In a universe-altering display of kindness, God reached out to us, drew us in, and then lifted us up to sit with Him in heavenly places in Christ Jesus (Ephesians 2:6).

In the coming weeks and months, we will be heading out with kindness written on our hearts (Proverbs 3:3,4 nlt). From where I sit right now, there are countless hours, many airplanes, and great big oceans between us and the people we are going to see. But we have asked the Lord for the nations of the world, and now we must reach out beyond natural and cultural barriers and demonstrate our love for them by closing the gap between us.

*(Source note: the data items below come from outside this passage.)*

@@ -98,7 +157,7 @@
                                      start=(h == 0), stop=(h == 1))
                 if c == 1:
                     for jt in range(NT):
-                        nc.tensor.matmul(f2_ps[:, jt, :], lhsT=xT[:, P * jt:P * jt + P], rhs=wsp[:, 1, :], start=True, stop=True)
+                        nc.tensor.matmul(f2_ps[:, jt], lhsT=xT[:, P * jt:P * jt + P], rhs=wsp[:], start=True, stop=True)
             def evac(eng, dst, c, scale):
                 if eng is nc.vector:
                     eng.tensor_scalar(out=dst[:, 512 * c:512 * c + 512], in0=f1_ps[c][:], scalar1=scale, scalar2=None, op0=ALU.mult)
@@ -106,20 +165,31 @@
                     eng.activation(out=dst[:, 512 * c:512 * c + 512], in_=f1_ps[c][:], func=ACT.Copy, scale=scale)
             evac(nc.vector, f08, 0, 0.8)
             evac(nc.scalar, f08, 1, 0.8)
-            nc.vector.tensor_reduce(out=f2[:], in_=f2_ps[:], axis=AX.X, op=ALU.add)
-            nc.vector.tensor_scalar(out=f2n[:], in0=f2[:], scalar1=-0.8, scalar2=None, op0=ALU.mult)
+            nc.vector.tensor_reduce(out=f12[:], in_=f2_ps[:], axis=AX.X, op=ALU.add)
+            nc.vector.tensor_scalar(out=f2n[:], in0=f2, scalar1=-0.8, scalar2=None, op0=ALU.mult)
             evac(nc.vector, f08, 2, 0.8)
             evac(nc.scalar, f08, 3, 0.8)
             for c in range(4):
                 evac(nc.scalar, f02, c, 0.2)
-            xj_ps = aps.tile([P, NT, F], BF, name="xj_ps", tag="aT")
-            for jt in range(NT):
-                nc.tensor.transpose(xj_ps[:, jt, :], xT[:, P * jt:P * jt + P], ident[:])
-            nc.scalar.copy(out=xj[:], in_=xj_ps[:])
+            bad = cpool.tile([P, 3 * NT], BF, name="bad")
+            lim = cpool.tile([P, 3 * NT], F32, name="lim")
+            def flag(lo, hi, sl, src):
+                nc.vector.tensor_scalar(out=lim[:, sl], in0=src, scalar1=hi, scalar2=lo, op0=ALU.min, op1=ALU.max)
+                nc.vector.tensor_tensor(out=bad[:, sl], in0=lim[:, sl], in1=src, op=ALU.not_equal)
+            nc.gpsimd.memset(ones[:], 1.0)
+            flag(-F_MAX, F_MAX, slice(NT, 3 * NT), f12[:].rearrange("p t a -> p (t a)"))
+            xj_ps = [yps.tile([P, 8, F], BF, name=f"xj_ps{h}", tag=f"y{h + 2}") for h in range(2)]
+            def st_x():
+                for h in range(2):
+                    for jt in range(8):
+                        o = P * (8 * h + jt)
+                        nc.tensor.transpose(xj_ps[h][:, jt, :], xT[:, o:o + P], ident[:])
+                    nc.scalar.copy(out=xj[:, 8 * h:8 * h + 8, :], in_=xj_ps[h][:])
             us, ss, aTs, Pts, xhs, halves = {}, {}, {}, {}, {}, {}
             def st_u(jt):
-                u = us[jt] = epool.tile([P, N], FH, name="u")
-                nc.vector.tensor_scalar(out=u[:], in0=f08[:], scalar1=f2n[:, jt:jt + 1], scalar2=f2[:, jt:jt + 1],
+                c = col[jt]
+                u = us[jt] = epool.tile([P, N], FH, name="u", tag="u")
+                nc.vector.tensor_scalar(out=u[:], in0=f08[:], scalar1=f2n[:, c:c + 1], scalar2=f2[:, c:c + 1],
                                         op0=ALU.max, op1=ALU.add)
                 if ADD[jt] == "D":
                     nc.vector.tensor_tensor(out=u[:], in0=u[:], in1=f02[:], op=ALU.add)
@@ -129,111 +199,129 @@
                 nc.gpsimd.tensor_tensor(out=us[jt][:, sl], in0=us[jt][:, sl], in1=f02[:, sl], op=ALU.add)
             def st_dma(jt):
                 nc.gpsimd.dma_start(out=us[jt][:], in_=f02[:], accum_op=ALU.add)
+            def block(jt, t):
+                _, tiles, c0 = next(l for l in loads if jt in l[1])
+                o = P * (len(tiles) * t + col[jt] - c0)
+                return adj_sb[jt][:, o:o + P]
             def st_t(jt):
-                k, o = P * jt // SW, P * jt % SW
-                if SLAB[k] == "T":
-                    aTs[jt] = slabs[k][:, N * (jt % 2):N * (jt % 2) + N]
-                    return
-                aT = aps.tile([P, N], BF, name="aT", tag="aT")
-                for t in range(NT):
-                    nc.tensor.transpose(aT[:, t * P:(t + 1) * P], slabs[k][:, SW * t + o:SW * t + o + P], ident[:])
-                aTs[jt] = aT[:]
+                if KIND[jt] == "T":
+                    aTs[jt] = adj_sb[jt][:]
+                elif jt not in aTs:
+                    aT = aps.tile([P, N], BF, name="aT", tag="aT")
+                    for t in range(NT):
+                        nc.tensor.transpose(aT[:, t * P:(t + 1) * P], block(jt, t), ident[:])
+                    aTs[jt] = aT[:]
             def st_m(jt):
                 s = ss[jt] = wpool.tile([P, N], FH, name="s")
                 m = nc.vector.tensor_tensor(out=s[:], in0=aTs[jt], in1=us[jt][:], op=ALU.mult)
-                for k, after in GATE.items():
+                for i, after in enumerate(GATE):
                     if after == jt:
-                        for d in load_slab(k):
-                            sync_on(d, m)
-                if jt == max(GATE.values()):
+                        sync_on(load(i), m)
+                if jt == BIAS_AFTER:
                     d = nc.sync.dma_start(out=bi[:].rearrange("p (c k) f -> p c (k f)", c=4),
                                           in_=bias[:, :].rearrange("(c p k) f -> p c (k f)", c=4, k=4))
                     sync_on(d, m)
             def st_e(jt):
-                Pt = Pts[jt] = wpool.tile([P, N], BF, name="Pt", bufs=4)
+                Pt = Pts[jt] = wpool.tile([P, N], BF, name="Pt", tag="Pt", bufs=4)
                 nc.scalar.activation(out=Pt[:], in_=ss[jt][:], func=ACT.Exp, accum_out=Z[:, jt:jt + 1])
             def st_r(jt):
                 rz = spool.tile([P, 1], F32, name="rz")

Our assignment in going is clear: magnify Jesus. He said that if He be lifted up, He would draw all men to Him. Remember, kindness is drawing power. We will preach the truth in love, believing that all who hear will be lifted in their hearts, strengthened in their bodies, and that their lives will be forever changed by the manifestation of Jesus. Now it’s your turn. Let the same desire that rose up in King David to show the kindness of God rise up in you. Is there offense between you and a brother? Reach out beyond what separates you. Let kindness draw him back into fellowship, and if there has been any shame, then let love lift his head, his heart, and his whole life. Show him the kindness that has been shown to you, no matter how lame you’ve thought him to be. This may sound funny, but the love of God really is all a big show. It’s the biggest show anyone has ever seen. So who will you invite to The Love Show?